Versos de Misericórdia

Versos de Misericórdia

I.

Teus olhos, minha donzela da decomposição,

Penetravam meu corpo como ganchos afiados,

Rasgando-me a pele, fazendo-me gemer agoniado

Lamentando tuas palavras de terrível rejeição.

As tuas garras sombrias, ó meu amor indigesto,

Mergulharam na minha garganta, faringe adentro,

Fazendo-me vomitar todo o meu alento,

Deixando apenas teu desprezo como o resto.

Os espinhos da tua pele, negra como teu silêncio,

Cortaram a ingenuidade da minha epiderme.

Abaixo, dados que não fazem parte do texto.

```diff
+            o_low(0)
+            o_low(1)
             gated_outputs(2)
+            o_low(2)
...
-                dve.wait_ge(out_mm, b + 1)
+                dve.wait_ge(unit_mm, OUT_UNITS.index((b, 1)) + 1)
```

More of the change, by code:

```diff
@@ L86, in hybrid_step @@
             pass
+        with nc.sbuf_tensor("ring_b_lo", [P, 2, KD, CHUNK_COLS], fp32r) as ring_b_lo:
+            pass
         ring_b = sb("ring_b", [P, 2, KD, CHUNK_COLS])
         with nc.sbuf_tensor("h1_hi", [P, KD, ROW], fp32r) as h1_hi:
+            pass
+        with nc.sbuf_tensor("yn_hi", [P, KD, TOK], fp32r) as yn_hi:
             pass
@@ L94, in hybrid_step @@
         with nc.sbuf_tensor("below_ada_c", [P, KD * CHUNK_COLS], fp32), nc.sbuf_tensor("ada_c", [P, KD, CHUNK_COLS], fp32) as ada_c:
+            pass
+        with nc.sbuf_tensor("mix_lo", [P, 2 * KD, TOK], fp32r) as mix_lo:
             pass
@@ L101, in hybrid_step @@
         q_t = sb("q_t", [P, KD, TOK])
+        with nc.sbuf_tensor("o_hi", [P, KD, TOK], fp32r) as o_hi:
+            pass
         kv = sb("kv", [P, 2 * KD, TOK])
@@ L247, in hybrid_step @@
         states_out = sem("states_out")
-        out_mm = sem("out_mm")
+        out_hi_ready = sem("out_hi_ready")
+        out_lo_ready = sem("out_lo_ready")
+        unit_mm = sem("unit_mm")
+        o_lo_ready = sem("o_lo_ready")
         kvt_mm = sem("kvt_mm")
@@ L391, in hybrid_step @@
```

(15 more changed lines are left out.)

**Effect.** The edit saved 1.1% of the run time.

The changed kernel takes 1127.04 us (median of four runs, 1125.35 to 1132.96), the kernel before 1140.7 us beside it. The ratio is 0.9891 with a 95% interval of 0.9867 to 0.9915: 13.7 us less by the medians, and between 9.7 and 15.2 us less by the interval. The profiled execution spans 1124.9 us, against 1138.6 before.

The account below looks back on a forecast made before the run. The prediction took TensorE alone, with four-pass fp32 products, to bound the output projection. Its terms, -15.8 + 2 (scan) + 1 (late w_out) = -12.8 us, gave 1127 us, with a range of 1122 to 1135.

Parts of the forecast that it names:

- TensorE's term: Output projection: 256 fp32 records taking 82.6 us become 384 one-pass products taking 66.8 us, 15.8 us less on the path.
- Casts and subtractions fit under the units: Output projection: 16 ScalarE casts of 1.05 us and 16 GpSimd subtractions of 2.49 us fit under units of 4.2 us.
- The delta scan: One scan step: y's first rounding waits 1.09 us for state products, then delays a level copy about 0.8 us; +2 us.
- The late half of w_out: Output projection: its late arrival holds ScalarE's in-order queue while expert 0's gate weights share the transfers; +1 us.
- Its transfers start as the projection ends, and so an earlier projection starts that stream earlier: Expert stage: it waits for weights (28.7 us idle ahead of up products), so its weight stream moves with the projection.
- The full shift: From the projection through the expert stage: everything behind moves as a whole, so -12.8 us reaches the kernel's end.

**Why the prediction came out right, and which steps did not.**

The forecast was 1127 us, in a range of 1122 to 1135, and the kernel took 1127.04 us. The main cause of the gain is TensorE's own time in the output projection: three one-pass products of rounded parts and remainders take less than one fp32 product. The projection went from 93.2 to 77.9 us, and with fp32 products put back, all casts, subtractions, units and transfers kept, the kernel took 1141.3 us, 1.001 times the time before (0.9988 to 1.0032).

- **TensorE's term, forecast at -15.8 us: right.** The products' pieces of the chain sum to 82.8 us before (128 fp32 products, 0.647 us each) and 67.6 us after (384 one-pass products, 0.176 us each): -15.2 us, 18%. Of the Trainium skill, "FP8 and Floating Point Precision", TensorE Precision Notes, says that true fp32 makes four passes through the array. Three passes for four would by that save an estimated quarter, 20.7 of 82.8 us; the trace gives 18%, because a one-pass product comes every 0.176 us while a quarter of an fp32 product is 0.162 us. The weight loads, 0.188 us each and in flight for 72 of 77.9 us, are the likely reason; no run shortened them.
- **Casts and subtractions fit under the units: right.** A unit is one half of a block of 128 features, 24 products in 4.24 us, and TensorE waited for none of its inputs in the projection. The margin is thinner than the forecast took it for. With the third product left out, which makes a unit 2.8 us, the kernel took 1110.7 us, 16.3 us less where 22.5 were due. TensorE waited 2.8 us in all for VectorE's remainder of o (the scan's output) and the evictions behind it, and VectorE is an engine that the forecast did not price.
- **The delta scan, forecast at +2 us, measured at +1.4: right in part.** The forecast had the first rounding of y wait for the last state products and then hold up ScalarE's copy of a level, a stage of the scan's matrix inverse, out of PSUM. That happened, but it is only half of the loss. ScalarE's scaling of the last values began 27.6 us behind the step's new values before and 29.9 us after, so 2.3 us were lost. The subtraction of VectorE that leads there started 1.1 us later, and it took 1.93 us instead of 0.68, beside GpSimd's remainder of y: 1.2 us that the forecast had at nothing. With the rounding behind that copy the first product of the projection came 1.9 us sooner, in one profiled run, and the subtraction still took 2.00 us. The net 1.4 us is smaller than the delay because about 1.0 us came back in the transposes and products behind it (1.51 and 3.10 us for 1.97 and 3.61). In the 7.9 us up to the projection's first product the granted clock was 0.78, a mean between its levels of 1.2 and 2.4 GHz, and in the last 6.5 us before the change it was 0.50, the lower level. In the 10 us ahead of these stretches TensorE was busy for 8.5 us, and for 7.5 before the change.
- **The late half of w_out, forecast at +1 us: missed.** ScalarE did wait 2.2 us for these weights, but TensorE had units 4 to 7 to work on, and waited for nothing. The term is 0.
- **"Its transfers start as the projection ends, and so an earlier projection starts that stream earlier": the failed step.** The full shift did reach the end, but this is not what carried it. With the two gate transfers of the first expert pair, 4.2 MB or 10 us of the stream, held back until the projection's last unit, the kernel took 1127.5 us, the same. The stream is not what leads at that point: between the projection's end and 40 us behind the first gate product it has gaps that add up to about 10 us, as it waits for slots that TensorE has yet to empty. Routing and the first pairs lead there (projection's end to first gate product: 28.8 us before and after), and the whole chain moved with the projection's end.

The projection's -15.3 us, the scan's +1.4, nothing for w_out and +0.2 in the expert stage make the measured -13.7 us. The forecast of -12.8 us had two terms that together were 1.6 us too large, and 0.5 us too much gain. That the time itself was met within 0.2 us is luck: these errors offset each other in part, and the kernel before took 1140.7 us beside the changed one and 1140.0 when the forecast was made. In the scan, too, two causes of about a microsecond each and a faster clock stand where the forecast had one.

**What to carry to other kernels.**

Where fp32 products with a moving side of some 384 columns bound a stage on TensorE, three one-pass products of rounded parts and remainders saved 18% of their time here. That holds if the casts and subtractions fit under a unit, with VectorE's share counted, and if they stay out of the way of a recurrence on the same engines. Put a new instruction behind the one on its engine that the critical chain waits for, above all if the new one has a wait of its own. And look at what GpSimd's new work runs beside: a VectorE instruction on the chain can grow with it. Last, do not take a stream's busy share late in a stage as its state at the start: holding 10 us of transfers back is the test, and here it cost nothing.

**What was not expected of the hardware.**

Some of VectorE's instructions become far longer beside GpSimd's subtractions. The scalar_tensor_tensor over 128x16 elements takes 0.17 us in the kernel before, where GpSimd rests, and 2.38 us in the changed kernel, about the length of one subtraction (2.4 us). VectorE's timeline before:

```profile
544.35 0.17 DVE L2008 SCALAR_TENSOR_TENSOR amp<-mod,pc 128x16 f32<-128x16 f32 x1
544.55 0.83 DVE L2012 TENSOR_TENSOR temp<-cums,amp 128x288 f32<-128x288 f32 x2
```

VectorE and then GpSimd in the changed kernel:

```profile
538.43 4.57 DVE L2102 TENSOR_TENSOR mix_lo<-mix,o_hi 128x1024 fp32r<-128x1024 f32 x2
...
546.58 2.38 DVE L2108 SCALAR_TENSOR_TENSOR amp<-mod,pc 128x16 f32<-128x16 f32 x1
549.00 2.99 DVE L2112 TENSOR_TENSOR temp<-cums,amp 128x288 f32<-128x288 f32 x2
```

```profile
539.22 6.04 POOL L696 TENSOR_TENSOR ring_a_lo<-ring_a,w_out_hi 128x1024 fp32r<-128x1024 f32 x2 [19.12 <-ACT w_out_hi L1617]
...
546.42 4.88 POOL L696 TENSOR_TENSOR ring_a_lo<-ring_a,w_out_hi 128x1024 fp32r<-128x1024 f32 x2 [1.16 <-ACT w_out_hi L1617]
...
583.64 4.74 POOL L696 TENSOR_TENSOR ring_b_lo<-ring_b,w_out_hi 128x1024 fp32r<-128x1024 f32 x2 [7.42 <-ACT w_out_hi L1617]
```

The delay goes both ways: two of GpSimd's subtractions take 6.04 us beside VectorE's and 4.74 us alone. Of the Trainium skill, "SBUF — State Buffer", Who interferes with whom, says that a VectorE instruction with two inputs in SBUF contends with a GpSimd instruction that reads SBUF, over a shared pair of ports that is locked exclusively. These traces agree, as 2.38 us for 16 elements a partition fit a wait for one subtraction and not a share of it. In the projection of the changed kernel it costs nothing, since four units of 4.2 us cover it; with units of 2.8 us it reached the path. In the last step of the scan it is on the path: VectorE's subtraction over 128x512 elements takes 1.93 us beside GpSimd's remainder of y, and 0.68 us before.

Gritar-te a minha dor tornou-se meu vício néscio,

Quando vi minha carne alimentar o teu desejo de verme.

Você me espancou, meu amor, sem remorso ou cerimônia,

Jogou-me no chão, chutou-me com deliciosa violência.

Cuspiu no meu cadáver sem nenhum tipo de parcimônia,

Deixou-me à beira a morte, poupando benevolência.

II.

Somente quando, humilhado, implorei o suficiente

É que lançastes sobre mim teu olhar de misericórdia.

A hipnose da tua íris, cintilante como lua crescente,

Afastou e fez valer toda dor, toda ânsia odiosa.

Sobre o mar do teu olhar não existe austeridade,

A negritude da tempestade torna-se doce acalento,

Os sentimentos, agora em terra, não são lamentos

E tudo isso vem sob a luz da tua santa piedade!

Ah! Teu doce abraço! Teu tenro afago de amizade!

Como bálsamo divino, fez curar meus ferimentos.

Teus braços me acolheram no olimpo da tua cumplicidade.

E a tortura, se um dia existiu, explodiu em mil fragmentos!